◆ Extracted data entries ◆
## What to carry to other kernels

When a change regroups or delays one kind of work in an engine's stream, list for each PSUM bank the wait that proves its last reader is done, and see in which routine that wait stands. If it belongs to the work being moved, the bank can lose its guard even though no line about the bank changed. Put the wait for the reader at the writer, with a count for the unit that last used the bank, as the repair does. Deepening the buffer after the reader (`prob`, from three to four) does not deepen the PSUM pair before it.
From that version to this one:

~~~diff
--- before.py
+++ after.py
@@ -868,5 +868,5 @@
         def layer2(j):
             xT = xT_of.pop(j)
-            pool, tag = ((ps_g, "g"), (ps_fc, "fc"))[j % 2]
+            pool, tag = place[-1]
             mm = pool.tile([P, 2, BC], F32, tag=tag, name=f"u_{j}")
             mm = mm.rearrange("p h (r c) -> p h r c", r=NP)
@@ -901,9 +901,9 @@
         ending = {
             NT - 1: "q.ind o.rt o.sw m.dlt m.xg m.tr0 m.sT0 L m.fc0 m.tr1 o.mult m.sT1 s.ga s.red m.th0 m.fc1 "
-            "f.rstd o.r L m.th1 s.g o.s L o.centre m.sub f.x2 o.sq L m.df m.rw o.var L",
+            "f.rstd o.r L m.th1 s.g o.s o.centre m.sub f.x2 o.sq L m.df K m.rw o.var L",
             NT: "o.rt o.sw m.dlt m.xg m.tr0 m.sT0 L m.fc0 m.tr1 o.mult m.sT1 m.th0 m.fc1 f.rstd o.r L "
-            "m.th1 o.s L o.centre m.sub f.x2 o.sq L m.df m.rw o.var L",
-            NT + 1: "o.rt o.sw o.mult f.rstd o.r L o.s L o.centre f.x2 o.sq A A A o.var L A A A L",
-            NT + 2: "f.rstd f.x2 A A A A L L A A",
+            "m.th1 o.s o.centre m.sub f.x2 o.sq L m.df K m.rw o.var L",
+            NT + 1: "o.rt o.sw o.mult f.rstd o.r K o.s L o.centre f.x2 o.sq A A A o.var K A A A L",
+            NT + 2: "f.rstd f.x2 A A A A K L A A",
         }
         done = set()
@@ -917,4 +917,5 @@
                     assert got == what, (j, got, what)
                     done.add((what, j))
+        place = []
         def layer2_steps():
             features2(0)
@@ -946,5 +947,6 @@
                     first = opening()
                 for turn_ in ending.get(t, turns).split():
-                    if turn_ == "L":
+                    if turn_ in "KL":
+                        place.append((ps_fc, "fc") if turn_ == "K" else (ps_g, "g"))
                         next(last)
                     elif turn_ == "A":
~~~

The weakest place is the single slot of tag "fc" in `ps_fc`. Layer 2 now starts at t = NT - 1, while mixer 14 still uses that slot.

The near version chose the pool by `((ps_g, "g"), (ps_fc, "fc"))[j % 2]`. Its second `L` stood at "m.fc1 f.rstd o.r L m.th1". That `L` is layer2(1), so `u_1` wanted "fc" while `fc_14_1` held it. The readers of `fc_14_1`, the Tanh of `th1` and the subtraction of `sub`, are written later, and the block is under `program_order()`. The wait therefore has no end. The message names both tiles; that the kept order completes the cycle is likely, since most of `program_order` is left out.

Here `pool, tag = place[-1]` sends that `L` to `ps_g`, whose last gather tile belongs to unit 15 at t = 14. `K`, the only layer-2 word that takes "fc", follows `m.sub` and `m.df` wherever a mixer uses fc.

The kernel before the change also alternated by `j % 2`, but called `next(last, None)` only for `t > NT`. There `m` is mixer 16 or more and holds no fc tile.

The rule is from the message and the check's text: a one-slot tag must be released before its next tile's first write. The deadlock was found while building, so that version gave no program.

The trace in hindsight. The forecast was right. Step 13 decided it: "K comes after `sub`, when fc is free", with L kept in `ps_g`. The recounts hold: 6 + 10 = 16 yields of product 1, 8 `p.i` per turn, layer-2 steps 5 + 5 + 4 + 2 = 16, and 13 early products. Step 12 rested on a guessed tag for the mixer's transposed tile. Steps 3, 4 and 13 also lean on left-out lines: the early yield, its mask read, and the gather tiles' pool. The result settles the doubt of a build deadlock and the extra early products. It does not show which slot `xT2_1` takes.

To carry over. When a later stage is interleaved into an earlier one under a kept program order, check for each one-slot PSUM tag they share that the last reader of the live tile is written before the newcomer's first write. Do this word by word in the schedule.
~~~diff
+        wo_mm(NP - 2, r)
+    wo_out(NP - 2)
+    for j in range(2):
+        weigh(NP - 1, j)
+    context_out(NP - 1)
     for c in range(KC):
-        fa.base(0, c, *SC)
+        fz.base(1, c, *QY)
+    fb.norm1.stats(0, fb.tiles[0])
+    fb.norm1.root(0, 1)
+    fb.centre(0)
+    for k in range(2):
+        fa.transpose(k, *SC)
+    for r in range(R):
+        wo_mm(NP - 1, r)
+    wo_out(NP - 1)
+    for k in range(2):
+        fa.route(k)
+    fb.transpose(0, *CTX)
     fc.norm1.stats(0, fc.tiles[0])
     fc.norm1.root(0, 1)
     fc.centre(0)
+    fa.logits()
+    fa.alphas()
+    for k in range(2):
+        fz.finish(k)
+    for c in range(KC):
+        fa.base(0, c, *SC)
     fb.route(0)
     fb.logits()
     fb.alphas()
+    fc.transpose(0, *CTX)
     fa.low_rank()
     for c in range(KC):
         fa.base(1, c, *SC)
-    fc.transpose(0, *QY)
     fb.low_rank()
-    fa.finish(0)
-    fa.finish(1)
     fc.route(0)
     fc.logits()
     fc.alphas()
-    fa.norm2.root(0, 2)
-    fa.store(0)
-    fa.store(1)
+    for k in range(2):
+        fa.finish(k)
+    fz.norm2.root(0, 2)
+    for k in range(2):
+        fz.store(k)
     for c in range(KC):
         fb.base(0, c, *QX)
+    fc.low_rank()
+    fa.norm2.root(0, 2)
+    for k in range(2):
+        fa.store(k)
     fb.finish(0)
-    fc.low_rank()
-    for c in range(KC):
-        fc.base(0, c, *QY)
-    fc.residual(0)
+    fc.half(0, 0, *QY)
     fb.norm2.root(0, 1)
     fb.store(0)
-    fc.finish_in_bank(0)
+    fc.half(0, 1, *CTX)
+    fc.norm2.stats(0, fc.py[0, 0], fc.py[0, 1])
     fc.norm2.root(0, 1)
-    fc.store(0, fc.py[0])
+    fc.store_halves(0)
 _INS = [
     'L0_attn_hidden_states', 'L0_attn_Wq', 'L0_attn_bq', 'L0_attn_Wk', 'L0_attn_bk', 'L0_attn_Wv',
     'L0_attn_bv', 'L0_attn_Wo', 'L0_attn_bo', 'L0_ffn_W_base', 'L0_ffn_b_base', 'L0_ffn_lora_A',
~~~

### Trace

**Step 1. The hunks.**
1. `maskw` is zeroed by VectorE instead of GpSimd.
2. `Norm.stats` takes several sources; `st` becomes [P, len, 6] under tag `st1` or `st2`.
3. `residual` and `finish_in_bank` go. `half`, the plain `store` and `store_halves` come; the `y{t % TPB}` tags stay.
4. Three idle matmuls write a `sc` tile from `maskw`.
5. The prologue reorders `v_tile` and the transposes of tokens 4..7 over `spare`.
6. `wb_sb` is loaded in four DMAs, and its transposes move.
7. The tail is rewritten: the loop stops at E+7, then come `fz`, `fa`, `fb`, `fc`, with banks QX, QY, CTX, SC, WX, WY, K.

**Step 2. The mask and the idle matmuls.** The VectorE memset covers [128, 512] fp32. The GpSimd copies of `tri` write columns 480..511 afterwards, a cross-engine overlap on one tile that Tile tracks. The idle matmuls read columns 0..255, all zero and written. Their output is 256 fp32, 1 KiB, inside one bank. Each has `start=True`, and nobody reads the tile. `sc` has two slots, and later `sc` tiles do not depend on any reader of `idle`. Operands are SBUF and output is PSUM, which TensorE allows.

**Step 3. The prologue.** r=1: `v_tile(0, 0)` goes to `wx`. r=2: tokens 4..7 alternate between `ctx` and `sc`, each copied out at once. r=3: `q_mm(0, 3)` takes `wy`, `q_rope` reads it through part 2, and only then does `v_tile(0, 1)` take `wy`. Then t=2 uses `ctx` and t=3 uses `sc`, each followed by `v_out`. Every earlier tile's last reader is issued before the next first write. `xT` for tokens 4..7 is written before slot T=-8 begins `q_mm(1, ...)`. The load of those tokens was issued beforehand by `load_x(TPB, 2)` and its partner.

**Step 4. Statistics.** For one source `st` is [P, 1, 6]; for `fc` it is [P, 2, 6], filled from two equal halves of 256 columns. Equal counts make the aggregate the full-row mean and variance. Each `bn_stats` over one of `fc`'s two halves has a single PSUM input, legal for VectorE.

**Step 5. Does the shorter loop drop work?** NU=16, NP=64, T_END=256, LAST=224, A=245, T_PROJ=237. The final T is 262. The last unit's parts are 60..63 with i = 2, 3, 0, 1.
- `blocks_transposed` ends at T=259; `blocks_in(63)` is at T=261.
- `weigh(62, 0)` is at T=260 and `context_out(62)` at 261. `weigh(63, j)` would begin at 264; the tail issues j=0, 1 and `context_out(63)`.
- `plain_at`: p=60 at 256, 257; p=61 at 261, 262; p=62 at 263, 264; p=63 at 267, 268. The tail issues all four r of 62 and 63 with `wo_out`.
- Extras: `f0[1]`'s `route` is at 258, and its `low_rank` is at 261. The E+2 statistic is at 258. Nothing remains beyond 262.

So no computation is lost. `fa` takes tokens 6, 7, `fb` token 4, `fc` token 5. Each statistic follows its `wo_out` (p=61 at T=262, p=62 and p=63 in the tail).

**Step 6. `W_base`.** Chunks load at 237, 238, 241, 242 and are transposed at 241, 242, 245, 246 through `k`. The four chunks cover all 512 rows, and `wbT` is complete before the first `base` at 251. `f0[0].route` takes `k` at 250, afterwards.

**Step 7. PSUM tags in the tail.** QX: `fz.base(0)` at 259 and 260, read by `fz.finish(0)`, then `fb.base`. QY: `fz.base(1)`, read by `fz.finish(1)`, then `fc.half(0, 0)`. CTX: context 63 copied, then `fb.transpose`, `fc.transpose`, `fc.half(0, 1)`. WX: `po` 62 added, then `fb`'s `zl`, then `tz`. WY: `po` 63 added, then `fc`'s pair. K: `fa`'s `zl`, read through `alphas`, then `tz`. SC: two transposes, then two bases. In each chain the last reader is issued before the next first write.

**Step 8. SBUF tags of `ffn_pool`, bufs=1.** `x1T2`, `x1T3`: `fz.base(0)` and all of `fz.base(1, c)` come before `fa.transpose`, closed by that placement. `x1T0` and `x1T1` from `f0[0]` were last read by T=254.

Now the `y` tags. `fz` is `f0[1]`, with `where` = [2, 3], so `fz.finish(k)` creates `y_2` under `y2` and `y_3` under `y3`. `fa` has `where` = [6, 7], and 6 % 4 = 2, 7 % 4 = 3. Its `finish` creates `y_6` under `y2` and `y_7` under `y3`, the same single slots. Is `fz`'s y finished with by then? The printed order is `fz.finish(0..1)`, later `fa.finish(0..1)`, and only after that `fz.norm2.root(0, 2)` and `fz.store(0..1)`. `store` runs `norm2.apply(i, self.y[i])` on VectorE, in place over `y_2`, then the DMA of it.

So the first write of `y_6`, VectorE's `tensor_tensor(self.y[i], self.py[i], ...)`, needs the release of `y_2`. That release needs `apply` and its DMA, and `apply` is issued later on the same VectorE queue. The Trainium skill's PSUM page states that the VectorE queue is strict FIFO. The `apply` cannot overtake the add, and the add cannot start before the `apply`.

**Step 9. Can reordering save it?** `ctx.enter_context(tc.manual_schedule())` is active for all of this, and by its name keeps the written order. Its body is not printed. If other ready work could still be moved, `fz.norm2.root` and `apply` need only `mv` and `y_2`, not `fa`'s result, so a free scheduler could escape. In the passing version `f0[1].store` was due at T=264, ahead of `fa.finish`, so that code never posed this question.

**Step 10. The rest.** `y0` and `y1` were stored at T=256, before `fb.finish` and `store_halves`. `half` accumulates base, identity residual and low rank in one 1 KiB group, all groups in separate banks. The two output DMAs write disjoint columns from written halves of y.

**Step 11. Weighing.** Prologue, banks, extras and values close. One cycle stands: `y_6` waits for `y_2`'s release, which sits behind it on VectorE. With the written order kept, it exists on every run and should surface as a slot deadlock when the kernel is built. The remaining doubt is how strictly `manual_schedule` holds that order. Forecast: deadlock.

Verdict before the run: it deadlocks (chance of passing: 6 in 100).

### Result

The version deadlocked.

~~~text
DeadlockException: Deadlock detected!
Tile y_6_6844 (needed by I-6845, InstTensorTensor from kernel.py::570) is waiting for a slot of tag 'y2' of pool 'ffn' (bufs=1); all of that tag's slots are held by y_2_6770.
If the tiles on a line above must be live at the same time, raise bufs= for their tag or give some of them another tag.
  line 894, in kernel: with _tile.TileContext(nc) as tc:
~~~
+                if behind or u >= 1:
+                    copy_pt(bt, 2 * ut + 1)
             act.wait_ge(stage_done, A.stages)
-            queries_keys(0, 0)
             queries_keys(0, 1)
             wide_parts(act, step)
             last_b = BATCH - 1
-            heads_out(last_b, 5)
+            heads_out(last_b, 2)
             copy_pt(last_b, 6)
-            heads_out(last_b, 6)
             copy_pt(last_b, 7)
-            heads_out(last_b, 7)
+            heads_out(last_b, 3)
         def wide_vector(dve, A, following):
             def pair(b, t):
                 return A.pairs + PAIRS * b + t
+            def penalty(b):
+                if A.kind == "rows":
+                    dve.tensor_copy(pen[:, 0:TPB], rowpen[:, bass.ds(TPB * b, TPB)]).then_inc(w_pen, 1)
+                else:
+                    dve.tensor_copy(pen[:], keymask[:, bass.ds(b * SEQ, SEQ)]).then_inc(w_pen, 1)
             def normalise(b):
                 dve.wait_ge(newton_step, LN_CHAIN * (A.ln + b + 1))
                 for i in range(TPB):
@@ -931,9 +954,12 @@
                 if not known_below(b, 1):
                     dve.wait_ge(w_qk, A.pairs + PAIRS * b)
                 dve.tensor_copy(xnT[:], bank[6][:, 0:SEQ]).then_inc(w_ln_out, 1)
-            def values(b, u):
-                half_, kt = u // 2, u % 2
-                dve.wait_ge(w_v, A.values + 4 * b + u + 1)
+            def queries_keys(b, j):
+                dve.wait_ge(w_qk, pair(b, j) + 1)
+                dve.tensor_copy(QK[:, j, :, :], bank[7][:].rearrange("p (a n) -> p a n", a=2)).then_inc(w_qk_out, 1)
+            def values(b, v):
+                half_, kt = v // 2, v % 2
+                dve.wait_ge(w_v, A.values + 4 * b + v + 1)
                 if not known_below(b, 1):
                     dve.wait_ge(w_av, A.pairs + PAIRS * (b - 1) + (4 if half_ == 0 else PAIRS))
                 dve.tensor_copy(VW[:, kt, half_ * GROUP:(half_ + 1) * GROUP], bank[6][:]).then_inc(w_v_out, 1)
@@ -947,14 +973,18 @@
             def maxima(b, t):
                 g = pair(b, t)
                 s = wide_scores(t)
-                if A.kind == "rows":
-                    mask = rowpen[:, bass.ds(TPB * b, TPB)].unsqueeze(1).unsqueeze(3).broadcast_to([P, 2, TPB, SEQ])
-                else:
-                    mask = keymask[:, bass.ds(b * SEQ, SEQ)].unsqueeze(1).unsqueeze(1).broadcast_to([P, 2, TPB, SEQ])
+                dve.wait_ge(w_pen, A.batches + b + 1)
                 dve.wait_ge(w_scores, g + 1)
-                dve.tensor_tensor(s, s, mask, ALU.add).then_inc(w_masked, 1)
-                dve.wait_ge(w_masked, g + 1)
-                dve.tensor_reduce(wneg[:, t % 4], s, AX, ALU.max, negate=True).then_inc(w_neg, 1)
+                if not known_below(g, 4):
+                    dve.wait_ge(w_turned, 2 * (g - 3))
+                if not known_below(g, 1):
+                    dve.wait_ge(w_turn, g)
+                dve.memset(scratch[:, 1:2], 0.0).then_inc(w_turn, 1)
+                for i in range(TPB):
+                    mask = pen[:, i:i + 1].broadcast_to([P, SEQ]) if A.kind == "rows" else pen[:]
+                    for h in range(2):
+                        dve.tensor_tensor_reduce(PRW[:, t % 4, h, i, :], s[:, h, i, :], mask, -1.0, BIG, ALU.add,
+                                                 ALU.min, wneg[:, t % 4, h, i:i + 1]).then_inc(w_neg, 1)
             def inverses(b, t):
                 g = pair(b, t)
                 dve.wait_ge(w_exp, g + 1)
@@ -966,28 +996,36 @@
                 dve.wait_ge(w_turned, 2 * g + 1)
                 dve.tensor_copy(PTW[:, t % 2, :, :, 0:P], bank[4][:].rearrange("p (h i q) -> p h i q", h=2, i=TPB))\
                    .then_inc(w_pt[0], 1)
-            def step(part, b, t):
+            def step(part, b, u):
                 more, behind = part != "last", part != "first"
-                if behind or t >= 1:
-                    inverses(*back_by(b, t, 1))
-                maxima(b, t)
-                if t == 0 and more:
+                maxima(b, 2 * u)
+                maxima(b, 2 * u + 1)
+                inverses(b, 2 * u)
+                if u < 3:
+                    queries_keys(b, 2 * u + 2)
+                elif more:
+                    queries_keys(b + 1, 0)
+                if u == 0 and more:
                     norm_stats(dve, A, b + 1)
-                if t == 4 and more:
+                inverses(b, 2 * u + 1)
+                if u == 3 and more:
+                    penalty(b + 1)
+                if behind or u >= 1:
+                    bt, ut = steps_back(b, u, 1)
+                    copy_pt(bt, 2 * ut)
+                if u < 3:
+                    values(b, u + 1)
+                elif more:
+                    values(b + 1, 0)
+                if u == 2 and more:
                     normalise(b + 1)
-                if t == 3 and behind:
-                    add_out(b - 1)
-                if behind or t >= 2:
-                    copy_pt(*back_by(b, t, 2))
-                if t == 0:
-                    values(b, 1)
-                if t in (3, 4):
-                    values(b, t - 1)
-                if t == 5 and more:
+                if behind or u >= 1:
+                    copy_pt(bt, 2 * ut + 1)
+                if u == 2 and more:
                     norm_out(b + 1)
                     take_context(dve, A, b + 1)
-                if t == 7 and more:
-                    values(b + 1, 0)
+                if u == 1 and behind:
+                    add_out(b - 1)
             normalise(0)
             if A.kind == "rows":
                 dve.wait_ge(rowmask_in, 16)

◆ Aim of the task ◆
All the lines that hold the word "maskw" must appear in the answer, copied from the records.

◆ Task result ◆
1. `maskw` is zeroed by VectorE instead of GpSimd.
4. Three idle matmuls write a `sc` tile from `maskw`.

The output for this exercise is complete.